## WORK REQUEST
Below are some records. Print exactly the lines between the one holding "return x.reshape(b, s, H, DH).transpose(0, 2, 1, 3)" and the one holding "scores = scores + relative_bias", inclusive, and nothing else.

Extracted data entries
^^^^^^^^^^^^^^^^
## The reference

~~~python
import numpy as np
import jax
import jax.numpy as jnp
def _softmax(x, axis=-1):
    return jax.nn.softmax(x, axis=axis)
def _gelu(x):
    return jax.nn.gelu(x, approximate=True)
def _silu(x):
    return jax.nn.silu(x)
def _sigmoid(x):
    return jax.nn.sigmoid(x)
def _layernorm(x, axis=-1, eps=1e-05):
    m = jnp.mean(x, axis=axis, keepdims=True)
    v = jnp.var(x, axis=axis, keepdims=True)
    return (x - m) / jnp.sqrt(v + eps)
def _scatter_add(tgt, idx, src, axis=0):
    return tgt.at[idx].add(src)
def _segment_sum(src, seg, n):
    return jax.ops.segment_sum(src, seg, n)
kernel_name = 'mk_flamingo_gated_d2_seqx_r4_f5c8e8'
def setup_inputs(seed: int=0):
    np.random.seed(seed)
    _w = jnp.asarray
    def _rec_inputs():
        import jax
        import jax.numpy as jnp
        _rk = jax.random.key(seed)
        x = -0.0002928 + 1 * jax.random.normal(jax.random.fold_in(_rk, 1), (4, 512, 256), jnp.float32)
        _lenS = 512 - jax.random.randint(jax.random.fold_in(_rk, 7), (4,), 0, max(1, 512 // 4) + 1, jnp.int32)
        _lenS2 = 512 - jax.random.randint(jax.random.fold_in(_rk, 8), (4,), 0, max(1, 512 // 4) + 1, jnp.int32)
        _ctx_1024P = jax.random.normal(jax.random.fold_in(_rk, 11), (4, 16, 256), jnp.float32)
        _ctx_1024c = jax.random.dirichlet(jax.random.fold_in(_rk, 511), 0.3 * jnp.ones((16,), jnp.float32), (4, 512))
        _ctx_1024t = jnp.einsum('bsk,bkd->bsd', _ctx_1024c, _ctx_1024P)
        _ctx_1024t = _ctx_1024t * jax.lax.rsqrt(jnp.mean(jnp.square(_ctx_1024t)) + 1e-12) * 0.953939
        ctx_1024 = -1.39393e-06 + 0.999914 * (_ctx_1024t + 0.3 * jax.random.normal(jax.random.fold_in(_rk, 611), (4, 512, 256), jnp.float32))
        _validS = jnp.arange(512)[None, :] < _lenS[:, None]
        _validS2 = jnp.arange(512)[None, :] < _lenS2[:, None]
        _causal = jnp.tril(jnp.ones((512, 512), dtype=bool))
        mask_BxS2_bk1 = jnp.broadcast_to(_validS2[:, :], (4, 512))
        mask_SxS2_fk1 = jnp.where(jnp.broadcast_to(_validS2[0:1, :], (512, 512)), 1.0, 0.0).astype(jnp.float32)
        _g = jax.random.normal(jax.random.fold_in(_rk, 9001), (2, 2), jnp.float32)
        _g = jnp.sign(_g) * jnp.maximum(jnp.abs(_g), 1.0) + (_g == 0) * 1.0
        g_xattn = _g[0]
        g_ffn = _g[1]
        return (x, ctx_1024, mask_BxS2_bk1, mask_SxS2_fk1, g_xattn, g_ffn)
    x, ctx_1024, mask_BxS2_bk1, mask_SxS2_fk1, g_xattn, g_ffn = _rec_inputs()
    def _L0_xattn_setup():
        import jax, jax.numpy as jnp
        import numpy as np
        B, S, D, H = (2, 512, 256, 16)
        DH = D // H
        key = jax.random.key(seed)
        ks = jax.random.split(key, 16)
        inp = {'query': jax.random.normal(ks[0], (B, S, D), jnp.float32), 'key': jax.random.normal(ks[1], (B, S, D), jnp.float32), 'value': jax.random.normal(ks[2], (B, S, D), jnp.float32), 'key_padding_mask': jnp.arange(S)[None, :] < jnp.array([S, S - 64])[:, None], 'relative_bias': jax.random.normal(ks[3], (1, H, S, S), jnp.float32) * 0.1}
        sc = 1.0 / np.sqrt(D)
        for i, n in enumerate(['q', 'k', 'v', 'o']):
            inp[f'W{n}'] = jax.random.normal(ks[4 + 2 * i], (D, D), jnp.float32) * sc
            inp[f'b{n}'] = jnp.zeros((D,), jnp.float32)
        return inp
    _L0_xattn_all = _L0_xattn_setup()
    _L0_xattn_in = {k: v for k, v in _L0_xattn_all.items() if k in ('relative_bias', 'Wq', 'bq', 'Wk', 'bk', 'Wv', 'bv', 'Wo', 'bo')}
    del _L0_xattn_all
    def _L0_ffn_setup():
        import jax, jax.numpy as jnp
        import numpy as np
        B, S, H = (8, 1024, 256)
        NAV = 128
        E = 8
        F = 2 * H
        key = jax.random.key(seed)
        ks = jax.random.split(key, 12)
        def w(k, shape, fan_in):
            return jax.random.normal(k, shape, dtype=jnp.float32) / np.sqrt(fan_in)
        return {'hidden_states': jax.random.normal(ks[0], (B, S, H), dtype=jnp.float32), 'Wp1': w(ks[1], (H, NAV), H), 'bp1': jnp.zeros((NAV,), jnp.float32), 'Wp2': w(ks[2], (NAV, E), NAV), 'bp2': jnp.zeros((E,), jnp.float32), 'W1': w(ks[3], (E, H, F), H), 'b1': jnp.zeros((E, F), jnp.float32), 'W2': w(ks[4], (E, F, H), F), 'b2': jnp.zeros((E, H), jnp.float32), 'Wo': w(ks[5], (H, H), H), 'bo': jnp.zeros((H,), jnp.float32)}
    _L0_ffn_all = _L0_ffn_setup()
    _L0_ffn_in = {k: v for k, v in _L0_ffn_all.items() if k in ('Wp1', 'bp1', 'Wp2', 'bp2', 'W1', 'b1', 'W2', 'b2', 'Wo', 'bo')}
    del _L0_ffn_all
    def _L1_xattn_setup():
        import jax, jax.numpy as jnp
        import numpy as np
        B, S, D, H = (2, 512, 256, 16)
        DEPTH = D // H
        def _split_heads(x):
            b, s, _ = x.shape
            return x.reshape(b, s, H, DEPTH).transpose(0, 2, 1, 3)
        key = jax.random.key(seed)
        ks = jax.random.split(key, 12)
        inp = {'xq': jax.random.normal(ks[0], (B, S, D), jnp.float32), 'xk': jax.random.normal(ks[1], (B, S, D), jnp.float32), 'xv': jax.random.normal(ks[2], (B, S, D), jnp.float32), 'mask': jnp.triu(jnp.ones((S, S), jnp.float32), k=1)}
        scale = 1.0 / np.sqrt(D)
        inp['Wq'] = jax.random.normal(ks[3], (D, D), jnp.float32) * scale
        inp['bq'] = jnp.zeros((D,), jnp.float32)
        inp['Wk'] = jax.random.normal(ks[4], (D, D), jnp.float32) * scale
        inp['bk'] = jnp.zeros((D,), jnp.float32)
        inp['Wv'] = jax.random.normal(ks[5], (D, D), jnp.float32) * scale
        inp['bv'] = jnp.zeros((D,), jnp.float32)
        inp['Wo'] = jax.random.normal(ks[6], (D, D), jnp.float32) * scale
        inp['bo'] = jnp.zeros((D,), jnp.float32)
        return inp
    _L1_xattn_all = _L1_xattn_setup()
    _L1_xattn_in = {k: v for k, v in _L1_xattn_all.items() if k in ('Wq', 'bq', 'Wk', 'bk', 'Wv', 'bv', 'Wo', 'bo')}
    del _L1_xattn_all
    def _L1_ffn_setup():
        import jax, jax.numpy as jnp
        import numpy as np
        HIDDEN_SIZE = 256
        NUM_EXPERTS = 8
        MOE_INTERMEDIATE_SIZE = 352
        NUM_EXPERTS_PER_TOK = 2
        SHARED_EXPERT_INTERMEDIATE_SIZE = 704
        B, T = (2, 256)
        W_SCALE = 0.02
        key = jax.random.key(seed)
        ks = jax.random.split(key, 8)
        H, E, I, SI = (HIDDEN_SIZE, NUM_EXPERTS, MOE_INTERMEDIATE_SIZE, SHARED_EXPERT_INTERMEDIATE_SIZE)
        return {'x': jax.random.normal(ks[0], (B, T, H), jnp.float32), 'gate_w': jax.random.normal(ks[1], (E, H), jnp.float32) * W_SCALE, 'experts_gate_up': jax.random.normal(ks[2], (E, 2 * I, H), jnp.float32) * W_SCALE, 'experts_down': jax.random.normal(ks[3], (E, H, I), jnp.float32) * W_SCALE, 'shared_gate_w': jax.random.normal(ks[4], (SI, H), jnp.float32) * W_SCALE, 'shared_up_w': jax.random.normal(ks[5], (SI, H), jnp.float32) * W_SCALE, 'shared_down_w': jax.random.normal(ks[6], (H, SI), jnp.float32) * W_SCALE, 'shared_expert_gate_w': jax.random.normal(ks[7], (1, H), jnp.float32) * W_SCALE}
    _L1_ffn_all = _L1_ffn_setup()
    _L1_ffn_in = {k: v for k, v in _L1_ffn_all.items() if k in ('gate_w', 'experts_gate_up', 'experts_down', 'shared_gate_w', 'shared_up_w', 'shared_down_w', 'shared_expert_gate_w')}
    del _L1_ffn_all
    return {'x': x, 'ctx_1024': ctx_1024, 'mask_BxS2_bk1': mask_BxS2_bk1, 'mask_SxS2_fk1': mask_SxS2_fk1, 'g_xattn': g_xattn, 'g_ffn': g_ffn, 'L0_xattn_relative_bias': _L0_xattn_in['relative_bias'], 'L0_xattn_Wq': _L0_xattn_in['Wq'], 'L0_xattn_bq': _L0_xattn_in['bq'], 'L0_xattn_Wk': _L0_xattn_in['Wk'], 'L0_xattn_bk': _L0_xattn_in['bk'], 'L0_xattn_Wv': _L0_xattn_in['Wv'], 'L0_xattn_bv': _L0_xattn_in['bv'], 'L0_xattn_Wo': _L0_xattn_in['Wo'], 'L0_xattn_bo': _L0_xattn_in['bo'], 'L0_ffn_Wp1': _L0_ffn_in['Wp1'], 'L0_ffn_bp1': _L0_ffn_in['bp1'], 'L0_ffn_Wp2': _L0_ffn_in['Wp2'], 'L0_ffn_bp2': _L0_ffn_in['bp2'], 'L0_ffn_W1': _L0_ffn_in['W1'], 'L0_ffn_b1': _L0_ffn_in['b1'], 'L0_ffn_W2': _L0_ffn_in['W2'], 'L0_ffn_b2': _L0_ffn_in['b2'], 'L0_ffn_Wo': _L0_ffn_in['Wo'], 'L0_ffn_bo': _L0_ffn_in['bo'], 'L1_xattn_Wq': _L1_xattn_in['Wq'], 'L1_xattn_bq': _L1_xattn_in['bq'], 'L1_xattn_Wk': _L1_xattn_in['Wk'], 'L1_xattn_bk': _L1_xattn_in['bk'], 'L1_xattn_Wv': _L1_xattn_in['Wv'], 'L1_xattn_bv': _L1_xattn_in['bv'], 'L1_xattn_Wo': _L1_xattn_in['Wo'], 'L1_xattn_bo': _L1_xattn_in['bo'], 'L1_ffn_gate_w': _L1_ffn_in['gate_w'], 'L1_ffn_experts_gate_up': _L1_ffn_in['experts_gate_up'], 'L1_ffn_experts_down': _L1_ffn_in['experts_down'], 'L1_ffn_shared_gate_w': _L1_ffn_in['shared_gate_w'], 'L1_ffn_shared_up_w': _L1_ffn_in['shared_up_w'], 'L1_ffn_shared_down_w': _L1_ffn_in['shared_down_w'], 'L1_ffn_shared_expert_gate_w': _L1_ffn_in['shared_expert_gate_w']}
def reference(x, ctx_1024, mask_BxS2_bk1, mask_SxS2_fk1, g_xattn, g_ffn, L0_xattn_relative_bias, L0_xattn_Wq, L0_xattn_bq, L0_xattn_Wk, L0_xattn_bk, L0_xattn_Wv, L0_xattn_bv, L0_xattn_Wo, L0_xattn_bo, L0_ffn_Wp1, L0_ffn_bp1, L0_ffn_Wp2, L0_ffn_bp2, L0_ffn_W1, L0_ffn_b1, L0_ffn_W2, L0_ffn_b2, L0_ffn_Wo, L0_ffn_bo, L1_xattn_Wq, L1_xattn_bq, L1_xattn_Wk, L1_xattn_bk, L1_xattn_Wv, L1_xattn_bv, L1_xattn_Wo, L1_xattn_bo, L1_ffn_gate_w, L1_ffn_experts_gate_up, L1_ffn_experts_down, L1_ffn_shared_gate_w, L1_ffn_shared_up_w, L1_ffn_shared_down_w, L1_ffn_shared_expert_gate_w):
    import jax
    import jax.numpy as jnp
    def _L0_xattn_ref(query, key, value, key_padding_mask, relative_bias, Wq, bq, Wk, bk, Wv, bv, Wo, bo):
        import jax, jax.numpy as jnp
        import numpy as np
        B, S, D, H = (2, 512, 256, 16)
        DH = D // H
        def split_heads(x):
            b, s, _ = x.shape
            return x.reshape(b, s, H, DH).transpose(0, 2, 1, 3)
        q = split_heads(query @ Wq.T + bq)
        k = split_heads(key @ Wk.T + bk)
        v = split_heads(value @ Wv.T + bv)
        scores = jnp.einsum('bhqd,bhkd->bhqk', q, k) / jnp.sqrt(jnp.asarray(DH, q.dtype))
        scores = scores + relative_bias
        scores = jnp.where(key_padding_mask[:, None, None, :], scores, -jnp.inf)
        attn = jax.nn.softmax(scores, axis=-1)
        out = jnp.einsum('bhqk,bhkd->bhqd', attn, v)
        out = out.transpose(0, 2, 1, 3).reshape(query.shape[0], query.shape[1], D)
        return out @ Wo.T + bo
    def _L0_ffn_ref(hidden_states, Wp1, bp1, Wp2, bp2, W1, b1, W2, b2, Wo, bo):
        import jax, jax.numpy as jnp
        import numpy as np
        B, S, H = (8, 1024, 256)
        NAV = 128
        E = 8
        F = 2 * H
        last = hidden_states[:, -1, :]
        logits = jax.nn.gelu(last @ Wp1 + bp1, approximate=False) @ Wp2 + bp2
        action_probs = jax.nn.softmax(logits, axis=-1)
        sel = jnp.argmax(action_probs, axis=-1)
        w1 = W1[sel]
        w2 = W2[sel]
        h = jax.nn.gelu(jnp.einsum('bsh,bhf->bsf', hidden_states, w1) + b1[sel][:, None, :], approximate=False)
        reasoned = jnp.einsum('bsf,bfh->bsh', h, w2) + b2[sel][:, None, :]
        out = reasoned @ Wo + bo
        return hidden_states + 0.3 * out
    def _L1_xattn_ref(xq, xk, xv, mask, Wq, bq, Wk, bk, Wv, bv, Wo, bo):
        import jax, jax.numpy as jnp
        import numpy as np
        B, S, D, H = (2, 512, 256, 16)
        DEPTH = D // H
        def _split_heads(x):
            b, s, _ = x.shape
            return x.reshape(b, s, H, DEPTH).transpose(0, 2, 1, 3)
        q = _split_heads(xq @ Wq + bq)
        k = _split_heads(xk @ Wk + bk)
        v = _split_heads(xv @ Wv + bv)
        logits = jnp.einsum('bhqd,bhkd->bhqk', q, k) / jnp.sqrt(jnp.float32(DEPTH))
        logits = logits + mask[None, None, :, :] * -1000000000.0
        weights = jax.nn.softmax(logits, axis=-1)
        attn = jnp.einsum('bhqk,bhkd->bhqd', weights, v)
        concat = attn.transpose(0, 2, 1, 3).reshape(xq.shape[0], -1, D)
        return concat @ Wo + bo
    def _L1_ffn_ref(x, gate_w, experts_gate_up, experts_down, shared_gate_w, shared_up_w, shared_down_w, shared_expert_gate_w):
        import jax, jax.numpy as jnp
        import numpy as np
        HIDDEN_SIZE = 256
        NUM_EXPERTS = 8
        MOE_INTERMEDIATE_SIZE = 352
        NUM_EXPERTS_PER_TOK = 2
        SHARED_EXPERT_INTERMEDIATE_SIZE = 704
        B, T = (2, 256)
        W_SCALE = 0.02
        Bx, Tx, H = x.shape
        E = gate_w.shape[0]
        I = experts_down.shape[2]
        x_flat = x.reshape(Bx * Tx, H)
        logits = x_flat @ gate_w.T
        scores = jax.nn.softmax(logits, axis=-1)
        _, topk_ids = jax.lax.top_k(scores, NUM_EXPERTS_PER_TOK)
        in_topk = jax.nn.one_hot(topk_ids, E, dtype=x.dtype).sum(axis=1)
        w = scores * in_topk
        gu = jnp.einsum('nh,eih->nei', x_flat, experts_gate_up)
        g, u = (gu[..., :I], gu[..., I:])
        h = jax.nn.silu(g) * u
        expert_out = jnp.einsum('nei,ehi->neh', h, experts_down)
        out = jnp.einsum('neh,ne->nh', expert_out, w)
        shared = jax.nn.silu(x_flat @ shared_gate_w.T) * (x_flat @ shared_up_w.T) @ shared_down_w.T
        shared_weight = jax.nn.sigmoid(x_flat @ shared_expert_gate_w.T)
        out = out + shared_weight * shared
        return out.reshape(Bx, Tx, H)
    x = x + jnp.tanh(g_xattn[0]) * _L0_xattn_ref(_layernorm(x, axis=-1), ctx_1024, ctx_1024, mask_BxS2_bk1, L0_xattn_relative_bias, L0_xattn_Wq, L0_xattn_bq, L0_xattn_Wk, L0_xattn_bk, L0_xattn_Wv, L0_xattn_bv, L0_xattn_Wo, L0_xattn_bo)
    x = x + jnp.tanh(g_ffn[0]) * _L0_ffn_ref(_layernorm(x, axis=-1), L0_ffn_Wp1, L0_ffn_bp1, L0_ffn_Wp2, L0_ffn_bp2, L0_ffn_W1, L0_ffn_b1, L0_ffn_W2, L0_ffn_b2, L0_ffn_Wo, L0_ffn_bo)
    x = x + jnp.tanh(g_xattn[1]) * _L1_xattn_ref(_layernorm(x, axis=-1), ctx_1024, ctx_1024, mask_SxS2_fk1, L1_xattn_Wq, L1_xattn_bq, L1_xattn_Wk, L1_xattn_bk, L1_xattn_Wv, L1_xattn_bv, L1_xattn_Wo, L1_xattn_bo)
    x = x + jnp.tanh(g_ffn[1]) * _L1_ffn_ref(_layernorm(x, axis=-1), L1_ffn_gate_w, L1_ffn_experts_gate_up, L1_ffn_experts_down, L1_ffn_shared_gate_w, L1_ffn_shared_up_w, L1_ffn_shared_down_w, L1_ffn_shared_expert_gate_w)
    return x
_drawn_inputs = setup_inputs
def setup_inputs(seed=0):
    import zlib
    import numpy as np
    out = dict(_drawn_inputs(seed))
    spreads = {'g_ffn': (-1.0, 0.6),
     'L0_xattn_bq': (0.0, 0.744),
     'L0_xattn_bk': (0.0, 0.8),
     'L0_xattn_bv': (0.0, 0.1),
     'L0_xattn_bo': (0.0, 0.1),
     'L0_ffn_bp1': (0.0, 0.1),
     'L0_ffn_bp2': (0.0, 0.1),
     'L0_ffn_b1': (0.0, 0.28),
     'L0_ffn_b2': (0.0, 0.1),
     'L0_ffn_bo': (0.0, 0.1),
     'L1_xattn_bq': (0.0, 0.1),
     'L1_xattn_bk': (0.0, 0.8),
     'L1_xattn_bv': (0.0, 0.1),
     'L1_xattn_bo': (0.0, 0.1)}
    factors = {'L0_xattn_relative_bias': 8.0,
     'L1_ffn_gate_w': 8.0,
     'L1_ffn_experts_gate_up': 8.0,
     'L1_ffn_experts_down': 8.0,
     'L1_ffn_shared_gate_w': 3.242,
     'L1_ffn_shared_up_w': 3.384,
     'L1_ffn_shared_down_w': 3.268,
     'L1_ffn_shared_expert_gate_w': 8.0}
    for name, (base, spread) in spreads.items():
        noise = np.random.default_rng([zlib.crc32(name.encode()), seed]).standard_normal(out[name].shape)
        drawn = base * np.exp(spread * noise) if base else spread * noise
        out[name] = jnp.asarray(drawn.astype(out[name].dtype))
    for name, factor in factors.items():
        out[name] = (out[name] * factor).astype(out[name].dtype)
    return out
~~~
^^^^^^^^^^^^^^^^
## ANSWER TO THE PROBLEM
            return x.reshape(b, s, H, DH).transpose(0, 2, 1, 3)
        q = split_heads(query @ Wq.T + bq)
        k = split_heads(key @ Wk.T + bk)
        v = split_heads(value @ Wv.T + bv)
        scores = jnp.einsum('bhqd,bhkd->bhqk', q, k) / jnp.sqrt(jnp.asarray(DH, q.dtype))
        scores = scores + relative_bias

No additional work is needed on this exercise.